Ancient Greek Vases on View at Nelson-Atkins Museum of Art 

Kansas City, MO. May 24, 2022– A new installation featuring nearly 40 ancient Greek vases from the collection of Omaha’s Joslyn Art Museum will be on view in The Nelson-Atkins Museum of Art’s Rozzelle court balcony in Kansas City beginning this June. The ancient Greeks built their perception of the world on their views of the gods and mythology. Thus, to the people who owned and used these objects, the stories depicted on these vases had relevance in everyday life.  

Vase decoration provides us a view into their lives and values, but these scenes are not to be taken at face value.

“The occurrence and frequency of scenes that blur the boundaries between myth and life offered the Greeks an opportunity to test the boundaries between men and women, human ‘reality’ and the not-quite-human world of myth,” said Julián Zugazagoitia, Menefee D. and Mary Louise Blackwell CEO & Director of the Nelson-Atkins. 

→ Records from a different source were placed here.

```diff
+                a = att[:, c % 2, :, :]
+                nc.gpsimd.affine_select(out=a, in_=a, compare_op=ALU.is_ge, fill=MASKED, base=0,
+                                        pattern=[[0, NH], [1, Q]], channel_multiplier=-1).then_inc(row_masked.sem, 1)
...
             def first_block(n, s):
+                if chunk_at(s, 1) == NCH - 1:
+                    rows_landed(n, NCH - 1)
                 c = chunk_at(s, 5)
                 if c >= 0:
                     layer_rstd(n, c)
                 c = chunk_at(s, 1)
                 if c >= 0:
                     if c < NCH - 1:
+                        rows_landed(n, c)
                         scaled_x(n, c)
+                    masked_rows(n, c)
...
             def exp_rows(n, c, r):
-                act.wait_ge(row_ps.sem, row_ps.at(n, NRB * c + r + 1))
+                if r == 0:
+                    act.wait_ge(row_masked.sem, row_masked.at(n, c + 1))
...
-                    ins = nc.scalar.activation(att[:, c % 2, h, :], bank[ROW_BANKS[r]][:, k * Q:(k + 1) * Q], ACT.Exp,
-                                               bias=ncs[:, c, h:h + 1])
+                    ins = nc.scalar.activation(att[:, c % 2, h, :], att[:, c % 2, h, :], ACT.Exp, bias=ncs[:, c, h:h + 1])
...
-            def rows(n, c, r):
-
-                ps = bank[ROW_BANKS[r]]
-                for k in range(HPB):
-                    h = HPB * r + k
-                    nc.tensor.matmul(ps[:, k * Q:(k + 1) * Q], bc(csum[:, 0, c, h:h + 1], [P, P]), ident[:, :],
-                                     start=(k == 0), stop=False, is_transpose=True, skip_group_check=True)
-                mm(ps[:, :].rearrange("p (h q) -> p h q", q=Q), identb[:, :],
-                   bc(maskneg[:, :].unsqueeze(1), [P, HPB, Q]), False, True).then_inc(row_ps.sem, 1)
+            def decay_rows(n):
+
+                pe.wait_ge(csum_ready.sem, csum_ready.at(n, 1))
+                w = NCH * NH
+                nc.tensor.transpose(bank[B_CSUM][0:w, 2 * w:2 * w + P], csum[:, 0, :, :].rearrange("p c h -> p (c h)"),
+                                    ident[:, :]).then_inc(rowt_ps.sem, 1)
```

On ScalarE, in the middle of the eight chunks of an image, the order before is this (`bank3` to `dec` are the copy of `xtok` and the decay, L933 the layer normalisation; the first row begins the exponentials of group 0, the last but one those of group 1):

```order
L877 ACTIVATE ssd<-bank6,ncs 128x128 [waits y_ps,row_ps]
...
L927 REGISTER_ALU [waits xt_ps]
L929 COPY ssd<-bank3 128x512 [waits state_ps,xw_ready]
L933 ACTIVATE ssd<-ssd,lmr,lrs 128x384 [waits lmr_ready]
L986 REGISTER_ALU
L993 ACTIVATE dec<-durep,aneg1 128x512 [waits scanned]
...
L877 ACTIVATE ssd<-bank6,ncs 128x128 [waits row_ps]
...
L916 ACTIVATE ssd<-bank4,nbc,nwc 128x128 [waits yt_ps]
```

An example of this was the prevalence of imagery featuring Dionysos, god of wine and fertility. Wine was a central part of Greek life. Celebrated during cultural festivities, wine-induced ritualistic dances, and depictions of drunken revelry, the worship of Dionysos provided a means for people to indulge in behavior normally forbidden. The Joslyn vase that is part of the exhibition was created around 500 BCE and issued a “warning” to the polis, or community structure of ancient Greece, to guard the balance between the wild self and the civilized self.  

The ancient Greek vases on display range from 850 to 300 B.C.E. 

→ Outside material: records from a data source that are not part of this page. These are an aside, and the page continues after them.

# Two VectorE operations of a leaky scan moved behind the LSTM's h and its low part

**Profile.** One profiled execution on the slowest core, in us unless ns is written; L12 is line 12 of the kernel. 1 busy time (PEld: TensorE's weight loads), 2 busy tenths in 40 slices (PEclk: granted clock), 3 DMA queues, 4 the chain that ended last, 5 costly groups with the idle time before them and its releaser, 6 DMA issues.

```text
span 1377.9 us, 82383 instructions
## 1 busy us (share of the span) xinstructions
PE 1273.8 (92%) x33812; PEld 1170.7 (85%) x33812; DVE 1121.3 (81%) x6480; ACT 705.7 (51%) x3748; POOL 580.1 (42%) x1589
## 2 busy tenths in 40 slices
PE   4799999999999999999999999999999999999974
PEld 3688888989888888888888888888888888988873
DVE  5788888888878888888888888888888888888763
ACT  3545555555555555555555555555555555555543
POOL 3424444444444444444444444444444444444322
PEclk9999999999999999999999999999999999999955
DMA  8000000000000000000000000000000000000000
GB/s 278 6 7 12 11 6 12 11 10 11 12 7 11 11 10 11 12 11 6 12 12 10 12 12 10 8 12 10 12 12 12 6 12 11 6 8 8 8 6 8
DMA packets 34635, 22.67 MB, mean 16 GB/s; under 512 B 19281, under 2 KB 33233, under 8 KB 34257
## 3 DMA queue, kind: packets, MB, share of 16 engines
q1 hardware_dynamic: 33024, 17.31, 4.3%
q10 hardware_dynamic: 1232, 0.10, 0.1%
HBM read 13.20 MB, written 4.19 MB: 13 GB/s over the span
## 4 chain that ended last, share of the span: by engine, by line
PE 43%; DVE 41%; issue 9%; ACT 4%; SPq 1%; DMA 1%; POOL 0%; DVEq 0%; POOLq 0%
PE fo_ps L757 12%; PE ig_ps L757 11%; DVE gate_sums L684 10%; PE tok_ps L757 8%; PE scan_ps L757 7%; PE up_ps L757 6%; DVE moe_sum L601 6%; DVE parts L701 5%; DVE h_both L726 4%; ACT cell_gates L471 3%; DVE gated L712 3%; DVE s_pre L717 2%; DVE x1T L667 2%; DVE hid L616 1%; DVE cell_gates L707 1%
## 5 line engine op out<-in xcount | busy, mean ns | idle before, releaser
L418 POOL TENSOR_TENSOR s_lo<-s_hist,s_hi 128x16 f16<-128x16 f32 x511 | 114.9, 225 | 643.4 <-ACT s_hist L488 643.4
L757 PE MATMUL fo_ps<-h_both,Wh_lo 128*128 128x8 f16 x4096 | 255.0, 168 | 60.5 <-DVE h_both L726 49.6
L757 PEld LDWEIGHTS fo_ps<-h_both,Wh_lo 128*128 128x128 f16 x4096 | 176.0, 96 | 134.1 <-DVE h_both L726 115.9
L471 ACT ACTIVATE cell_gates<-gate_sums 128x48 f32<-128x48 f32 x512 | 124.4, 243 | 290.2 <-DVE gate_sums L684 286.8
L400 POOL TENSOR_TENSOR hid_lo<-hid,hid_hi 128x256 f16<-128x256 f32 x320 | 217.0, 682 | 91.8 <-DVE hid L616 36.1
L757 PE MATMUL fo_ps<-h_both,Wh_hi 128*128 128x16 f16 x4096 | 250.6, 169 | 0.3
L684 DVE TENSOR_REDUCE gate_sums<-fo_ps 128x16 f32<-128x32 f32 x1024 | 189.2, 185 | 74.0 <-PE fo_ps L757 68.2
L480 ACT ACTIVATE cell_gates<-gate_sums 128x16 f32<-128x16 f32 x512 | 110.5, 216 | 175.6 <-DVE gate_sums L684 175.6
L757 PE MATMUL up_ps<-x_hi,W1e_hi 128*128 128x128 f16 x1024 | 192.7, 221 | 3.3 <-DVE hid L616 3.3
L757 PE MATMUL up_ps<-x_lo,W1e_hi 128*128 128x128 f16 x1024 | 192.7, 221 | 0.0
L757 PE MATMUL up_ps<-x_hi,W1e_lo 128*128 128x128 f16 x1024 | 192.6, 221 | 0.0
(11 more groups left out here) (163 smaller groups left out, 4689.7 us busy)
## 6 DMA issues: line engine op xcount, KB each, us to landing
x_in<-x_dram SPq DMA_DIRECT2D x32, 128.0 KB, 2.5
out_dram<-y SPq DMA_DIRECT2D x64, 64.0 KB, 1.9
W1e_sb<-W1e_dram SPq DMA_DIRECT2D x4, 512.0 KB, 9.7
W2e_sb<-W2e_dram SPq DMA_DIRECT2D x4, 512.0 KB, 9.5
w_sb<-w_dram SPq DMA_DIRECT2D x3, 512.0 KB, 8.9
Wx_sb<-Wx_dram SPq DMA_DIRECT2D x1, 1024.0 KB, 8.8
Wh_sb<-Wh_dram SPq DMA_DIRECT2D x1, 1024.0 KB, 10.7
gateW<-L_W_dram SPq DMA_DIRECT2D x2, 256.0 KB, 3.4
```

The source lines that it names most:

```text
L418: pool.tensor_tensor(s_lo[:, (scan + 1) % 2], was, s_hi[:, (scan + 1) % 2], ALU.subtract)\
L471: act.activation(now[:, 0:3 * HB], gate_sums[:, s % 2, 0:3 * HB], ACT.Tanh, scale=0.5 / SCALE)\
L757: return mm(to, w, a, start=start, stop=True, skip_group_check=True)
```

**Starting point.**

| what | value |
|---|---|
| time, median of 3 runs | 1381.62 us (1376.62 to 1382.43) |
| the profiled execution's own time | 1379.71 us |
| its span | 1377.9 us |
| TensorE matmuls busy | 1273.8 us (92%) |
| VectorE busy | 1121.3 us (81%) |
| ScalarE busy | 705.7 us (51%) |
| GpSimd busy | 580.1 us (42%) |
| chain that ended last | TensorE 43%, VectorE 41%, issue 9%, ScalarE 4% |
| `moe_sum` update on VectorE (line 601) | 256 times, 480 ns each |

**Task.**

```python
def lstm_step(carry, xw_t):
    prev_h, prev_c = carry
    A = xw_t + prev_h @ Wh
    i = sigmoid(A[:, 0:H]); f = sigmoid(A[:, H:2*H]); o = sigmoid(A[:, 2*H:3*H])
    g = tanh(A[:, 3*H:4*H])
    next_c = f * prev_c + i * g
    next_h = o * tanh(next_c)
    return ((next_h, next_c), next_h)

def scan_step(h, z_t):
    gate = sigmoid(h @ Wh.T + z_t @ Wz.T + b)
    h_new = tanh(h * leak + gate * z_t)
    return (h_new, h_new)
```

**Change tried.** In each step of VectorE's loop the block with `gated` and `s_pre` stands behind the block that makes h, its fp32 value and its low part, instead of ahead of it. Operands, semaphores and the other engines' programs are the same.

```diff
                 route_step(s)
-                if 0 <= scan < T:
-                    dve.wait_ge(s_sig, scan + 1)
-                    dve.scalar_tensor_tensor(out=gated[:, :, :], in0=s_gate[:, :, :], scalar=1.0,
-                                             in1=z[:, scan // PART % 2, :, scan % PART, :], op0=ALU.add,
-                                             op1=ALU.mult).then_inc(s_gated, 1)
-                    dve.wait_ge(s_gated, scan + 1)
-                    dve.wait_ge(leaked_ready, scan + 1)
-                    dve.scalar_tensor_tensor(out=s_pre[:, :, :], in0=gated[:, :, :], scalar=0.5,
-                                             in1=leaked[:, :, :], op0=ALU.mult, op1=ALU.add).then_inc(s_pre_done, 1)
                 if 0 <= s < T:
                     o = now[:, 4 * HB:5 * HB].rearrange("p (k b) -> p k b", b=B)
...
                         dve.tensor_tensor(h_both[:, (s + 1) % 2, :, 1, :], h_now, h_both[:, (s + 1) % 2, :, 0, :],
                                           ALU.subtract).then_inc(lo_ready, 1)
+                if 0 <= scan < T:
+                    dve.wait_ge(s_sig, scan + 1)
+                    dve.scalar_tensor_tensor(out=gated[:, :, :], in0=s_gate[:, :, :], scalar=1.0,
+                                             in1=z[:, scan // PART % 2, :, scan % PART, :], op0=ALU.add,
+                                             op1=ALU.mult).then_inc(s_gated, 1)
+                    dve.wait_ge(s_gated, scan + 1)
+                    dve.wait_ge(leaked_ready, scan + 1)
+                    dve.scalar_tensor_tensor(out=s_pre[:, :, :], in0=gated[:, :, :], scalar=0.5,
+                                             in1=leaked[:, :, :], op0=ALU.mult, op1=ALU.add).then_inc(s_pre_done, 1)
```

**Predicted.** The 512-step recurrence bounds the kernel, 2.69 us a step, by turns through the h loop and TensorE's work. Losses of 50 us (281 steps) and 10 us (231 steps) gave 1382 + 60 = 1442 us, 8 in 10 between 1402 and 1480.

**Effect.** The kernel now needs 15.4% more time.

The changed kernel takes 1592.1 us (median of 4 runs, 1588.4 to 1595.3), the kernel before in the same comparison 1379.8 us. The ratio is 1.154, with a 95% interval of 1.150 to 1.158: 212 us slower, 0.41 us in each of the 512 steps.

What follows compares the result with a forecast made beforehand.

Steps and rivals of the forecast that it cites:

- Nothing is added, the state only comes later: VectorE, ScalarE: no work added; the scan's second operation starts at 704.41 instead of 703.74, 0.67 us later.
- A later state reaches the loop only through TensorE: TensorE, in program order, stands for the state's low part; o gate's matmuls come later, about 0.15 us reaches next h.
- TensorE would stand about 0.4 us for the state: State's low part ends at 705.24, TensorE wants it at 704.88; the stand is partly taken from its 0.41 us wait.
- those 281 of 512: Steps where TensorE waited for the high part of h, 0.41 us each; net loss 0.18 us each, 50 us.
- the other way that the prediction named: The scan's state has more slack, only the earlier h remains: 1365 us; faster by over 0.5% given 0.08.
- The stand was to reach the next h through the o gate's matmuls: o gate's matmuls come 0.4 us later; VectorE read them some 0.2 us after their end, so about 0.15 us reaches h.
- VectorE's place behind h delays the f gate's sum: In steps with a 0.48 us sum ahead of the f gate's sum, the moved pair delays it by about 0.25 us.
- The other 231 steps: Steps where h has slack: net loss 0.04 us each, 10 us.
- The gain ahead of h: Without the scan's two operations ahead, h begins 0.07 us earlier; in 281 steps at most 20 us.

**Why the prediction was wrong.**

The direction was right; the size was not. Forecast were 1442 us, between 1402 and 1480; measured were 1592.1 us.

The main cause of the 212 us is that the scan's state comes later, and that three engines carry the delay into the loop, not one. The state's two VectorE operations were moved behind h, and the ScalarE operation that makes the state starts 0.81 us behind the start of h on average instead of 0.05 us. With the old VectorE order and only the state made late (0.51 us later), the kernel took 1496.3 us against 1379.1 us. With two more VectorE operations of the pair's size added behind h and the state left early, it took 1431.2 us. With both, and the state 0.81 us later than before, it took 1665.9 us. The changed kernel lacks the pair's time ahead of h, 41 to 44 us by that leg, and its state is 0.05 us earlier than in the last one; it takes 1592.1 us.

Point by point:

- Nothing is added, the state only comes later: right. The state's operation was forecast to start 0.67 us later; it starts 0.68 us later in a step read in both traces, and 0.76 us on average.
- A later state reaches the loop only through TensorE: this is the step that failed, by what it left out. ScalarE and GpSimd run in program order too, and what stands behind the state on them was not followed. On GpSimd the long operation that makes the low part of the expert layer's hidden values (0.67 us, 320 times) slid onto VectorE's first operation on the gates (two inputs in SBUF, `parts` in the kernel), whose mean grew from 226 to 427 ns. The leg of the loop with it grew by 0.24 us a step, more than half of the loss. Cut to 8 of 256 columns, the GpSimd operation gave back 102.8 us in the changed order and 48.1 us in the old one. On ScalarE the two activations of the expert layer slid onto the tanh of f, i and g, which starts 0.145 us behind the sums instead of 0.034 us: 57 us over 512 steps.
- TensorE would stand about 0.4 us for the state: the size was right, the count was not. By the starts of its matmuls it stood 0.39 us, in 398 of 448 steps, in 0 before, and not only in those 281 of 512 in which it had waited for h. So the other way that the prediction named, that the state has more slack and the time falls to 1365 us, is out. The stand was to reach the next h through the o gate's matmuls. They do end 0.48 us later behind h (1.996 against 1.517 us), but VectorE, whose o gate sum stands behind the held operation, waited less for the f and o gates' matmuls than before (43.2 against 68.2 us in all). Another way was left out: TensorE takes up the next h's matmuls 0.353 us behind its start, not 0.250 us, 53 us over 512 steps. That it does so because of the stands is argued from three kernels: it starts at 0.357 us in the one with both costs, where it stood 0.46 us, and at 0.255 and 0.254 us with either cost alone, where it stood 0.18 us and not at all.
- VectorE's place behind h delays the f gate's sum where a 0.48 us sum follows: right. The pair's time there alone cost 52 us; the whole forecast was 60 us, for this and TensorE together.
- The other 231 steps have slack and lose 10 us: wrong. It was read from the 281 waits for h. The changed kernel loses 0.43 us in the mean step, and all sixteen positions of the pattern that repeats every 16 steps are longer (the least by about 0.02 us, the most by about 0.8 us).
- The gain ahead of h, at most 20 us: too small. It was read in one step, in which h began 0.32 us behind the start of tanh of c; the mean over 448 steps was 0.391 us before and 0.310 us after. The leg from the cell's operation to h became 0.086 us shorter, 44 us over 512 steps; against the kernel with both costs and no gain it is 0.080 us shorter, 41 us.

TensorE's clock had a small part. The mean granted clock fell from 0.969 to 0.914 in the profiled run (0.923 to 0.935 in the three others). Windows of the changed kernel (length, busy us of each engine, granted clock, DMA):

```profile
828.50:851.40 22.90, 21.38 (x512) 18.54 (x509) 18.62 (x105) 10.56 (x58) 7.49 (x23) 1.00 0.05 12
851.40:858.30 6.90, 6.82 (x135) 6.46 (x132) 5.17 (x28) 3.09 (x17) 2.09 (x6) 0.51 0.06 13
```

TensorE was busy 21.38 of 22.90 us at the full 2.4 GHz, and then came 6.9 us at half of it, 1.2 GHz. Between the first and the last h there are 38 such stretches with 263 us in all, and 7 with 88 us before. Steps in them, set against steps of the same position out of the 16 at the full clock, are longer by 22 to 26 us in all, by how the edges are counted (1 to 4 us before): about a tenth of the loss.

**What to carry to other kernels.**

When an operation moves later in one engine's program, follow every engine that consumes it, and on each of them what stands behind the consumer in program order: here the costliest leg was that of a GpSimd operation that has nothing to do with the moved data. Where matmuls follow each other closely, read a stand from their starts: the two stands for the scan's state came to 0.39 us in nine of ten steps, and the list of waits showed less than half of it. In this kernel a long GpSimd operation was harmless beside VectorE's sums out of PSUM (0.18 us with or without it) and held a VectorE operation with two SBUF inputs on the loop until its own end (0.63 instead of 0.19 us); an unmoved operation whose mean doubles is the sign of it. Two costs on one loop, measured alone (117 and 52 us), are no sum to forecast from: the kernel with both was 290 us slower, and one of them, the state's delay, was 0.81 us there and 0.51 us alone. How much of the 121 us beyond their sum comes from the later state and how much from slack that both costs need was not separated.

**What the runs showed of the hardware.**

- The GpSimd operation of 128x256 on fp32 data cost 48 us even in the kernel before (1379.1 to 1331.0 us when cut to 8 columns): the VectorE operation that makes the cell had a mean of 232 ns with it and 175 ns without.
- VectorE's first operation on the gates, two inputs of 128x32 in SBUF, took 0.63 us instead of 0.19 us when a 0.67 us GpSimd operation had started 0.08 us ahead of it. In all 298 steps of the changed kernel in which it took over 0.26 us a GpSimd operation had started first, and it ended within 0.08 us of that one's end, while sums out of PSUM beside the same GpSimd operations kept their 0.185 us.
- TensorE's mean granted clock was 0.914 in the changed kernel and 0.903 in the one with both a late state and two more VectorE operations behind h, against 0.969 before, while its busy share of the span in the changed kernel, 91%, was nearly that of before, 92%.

“It was a time when borders of the empire were shifting, with influence extending all the way from Egypt and the Near East to modern-day Italy,” said Aimee Marcereau DeGalan, Louis L. and Adelaide C. Ward Senior Curator of European Arts. “Arranged by themes still recognizable to us today including love, drink and merriment, athletic competition and combat, and death and the afterlife, the objects and their stories show that even across centuries, mythology remained persistent in ancient Greek life. 

The vases will be on view for nearly 11 months while the Joslyn Museum is under construction. 

Image captions: Attributed to the Group of Cambridge 62. Greek. Attic Black-Figure Type A Cup, about 525–515 B.C.E. Terra-cotta; black-figure. Joslyn Art Museum, Jasper Hall Memorial Fund Purchase, 1957.5  
Attic Black-Figure Neck-Amphora (jar), about 500 B.C.E. Terra-cotta; black-figure. Joslyn Art Museum, gift of Dr. and Mrs. J. Hewitt Judd, 1965.408 



The Nelson-Atkins Museum of Art

The Nelson-Atkins in Kansas City is recognized nationally and internationally as one of America’s finest art museums. The museum opens its doors free of charge to people of all backgrounds.

The Nelson-Atkins serves the community by providing access to its renowned collection of more than 42,000 art objects and is best known for its Asian art, European and American paintings, photography, modern sculpture, and Native American and Egyptian galleries. Housing a major art research library and the Ford Learning Center, the Museum is a key educational resource for the region. In 2017, the Nelson-Atkins celebrated the 10-year anniversary of the Bloch Building, a critically acclaimed addition to the original 1933 Nelson-Atkins Building.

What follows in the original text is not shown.